Neste último ponto, a Relação de Lisboa não concordou com a defesa pois Portugal alterou nos últimos anos as leis penais e civil para permitir o arresto preventivo de bens de forma acautelar o eventual pagamento futuro de indemnizações ao Estado no âmbito de directivas europeias que visam combater o branqueamento de capitais.  O Gabinete de Recuperação de Ativos, que é gerido pela Polícia Judiciária, e o Gabinete de Administração de Bens, que funciona na esfera do Ministério da Justiça, foram criados em 2011 com esse objetivo.

Foram precisamente essas “obrigações internacionais” que o MP recordou na resposta ao recurso. Além de argumentar que a constituição de arguido não era obrigatória antes do arresto dos bens (no que não foi seguido pelos desembargadores), acrescentou ainda que “o que está em causa é garantir a possibilidade futura de executar a vertente patrimonial da decisão final, que declare perdidas as vantagens decorrentes da prática do crime ou o seu valor”, lê-se na decisão da Relação de Lisboa.

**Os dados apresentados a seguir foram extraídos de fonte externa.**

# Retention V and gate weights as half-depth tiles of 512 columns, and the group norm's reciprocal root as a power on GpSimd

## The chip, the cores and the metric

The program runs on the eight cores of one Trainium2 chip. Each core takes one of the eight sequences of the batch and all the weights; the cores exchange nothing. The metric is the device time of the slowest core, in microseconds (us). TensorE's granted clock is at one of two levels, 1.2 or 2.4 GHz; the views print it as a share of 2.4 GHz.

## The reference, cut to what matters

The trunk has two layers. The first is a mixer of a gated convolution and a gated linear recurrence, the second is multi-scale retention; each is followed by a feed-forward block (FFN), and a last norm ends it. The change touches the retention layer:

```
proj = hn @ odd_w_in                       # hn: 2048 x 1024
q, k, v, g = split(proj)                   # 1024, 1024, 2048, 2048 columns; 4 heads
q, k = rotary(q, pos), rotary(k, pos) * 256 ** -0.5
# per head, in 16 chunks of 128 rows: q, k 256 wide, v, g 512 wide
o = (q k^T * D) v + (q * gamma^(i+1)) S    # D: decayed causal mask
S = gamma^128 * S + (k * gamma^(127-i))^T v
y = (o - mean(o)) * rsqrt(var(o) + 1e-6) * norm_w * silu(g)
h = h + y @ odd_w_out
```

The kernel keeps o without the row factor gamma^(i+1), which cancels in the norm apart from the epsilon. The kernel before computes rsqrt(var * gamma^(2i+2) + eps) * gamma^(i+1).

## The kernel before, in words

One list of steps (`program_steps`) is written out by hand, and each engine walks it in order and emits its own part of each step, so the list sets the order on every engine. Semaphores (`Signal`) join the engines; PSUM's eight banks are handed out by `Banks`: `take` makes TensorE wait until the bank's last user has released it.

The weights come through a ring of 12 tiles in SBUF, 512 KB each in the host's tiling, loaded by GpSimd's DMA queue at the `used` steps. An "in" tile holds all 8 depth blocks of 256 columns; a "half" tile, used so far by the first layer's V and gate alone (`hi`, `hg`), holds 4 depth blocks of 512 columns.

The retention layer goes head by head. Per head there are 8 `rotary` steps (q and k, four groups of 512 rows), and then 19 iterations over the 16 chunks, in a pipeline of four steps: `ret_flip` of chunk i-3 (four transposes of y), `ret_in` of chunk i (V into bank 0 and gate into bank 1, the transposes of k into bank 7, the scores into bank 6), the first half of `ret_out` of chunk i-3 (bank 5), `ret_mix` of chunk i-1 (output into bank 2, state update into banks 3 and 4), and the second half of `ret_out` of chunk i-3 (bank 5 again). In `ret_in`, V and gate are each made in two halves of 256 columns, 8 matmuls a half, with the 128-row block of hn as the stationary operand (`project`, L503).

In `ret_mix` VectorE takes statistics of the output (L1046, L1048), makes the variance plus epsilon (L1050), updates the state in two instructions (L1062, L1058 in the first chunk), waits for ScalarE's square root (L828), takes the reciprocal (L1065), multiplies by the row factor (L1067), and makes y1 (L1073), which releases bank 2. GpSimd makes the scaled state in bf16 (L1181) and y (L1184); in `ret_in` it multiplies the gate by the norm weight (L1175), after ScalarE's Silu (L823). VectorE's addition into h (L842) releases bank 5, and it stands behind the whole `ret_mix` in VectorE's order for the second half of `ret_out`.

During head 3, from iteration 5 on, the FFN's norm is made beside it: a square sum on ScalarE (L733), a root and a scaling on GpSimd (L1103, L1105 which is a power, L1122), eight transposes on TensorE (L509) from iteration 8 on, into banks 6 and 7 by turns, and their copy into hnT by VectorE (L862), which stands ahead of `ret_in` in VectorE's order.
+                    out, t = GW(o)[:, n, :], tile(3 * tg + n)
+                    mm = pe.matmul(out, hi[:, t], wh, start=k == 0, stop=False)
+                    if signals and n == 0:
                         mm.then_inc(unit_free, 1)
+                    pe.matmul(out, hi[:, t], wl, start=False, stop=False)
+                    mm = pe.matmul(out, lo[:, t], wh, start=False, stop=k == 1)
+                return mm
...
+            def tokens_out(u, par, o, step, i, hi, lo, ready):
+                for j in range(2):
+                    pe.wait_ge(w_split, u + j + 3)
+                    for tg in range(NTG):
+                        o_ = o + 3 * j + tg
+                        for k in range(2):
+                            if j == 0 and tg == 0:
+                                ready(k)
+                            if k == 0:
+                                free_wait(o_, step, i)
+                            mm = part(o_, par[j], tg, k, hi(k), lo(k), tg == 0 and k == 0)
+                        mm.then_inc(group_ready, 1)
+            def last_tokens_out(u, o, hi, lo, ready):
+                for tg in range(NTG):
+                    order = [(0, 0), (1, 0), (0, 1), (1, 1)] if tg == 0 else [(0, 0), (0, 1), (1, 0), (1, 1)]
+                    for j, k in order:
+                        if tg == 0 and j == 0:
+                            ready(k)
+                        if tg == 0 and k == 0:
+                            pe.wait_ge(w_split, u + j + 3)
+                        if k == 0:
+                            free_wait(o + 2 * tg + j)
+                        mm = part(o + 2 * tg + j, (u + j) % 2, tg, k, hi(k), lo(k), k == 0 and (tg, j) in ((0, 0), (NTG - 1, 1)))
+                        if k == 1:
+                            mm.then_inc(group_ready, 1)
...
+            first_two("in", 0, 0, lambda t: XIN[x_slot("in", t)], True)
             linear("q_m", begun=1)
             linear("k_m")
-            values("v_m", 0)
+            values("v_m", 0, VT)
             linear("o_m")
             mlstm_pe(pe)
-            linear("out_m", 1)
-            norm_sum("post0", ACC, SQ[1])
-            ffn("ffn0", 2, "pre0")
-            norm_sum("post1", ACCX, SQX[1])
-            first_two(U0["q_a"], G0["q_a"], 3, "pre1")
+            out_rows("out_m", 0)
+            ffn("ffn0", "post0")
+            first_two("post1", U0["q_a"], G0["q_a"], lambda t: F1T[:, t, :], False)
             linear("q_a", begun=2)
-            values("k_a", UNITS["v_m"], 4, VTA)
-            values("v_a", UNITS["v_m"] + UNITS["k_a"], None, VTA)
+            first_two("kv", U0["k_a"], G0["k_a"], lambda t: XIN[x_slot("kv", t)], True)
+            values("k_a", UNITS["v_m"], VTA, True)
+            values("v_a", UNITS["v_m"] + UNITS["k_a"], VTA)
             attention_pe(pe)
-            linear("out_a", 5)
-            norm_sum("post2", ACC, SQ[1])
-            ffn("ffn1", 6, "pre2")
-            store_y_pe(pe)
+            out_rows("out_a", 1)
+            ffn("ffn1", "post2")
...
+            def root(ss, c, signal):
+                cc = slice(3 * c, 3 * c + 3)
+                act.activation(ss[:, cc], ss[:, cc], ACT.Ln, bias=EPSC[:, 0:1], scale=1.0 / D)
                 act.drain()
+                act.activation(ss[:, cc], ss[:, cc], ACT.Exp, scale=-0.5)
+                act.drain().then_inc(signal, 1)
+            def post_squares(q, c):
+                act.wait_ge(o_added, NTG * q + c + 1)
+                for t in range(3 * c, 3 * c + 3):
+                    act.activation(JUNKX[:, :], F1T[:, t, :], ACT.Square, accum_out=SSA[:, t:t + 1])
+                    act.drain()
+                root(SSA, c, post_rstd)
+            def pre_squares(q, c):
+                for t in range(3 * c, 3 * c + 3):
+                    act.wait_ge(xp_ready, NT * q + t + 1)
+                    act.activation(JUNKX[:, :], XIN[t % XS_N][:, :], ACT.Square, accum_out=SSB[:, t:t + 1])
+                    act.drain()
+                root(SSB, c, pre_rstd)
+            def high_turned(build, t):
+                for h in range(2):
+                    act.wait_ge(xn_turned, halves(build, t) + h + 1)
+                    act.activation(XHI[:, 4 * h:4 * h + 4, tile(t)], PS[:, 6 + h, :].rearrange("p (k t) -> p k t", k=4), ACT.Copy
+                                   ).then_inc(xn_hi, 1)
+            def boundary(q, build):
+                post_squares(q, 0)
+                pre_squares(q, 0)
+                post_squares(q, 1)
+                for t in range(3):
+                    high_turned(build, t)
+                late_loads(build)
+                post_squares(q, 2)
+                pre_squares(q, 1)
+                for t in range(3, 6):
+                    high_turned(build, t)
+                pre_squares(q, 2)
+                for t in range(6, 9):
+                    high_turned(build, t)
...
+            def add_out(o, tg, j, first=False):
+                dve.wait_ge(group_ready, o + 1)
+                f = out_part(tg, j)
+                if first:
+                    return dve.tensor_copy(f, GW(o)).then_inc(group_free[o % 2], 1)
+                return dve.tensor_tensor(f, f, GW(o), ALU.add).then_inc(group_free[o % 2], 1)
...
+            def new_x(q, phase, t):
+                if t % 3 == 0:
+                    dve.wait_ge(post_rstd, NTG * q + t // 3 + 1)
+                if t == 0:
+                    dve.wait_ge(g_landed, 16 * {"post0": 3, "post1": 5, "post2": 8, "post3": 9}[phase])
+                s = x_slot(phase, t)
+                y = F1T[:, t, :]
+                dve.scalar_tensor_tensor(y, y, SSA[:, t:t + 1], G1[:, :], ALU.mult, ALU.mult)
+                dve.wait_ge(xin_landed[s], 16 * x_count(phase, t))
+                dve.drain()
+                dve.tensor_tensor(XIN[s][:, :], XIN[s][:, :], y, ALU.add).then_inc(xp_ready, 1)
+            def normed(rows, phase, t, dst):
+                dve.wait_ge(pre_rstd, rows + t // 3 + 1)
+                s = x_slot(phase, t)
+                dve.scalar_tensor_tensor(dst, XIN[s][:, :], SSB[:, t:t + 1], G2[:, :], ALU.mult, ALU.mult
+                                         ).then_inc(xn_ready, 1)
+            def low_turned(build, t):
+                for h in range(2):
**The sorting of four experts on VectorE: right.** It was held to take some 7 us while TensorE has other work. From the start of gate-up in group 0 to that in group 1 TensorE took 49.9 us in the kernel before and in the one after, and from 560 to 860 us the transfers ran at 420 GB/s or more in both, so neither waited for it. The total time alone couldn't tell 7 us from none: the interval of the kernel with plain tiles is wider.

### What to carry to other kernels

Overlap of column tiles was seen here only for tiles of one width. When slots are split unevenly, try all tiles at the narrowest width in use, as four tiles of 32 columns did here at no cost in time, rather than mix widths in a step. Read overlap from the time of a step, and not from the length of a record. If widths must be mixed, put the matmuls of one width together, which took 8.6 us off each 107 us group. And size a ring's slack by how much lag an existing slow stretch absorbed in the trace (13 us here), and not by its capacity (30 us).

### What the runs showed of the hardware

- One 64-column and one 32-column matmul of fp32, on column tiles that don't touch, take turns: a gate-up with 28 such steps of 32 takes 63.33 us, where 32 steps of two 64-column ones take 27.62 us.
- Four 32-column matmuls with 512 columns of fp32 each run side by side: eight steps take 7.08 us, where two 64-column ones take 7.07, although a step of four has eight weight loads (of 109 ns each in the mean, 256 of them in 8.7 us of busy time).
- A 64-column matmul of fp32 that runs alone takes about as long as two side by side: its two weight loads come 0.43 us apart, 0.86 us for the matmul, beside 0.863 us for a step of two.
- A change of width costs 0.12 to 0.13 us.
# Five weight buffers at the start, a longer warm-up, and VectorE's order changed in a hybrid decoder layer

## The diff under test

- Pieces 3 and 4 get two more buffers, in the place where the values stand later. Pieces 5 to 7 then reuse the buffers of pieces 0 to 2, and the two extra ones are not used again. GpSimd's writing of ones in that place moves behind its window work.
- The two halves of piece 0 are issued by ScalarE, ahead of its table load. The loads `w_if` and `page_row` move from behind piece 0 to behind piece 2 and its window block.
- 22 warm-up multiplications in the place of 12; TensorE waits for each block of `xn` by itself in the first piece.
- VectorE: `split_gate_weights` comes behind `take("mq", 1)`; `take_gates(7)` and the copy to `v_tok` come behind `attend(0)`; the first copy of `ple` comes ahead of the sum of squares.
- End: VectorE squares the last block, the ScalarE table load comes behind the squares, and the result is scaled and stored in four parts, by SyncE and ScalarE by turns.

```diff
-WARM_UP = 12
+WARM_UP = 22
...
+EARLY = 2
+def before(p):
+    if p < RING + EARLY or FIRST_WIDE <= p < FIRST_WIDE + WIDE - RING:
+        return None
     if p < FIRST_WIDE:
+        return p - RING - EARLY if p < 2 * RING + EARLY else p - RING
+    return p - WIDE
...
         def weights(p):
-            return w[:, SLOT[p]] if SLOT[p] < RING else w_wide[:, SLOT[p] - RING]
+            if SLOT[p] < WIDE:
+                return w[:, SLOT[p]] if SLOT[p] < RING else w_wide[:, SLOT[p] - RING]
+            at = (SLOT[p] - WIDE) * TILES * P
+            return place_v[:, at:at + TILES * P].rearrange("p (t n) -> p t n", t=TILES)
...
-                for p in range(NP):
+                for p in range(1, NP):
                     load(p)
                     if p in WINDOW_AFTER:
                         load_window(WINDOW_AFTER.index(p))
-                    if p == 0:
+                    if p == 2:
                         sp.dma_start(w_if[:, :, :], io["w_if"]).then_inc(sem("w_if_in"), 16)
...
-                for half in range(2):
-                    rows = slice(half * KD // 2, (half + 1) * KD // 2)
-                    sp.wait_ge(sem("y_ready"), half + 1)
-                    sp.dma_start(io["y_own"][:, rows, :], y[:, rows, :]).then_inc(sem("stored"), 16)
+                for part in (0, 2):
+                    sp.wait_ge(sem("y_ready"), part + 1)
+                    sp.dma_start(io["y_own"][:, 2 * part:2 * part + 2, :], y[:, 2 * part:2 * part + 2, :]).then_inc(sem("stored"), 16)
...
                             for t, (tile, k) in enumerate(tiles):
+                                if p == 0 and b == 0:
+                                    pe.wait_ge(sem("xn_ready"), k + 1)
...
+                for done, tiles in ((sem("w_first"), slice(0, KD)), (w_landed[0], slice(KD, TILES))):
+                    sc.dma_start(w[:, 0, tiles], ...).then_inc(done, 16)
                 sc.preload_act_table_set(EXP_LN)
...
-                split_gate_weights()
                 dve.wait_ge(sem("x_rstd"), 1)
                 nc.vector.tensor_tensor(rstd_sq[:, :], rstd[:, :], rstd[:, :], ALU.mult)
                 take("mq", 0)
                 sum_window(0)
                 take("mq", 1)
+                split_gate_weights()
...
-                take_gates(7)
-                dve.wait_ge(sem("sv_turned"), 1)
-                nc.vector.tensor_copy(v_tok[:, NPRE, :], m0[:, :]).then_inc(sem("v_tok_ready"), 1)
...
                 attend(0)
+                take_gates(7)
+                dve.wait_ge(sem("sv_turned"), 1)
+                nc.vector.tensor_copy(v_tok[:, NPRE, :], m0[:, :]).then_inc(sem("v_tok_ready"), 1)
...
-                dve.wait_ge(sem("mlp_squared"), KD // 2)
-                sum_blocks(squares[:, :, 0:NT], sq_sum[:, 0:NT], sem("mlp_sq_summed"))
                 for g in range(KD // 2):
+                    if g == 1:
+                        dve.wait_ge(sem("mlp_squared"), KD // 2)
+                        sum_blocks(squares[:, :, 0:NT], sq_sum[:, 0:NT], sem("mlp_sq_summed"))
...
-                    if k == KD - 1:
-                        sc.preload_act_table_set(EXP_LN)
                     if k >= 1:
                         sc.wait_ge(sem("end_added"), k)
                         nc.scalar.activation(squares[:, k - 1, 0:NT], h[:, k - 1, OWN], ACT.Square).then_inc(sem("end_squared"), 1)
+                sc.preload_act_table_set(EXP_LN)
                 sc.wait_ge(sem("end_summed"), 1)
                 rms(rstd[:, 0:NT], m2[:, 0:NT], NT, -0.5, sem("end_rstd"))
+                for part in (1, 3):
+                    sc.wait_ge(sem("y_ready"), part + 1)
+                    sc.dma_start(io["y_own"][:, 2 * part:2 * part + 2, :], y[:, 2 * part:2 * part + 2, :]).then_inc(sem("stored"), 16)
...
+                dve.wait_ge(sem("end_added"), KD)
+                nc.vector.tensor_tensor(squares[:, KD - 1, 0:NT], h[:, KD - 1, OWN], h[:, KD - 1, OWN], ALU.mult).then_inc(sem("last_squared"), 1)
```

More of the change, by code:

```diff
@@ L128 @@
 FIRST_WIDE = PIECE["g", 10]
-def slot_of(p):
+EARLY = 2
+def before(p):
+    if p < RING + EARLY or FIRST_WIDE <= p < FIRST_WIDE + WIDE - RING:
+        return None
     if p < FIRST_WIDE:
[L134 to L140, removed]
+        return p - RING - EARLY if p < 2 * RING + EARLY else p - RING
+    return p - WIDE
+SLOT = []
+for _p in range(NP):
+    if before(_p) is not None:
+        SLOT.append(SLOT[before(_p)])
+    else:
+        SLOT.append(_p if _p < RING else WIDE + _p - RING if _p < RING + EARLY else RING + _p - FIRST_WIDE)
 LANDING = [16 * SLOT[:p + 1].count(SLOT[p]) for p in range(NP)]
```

Os desembargadores Calheiros Gama e Antero Luís, contudo, discordaram do MP no essencial dando “inteira razão” a Morais Pires e assim decretaram que “a decisão é nula por ter sido proferida com omissão de ato obrigatório, a saber, a constituição de arguido”.

O despacho está a ser analisado pelo Ministério Público de forma ser ponderado um eventual recurso para o Tribunal Constitucional – última instância de recurso neste caso concreto.

Questionada pelo Observador, fonte oficial da PGR não quis não comentar o teor do acórdão mas confirmou que “Amílcar Morais Pires foi constituído arguido no âmbito das investigações relacionadas com o denominado “Universo Espírito Santo”.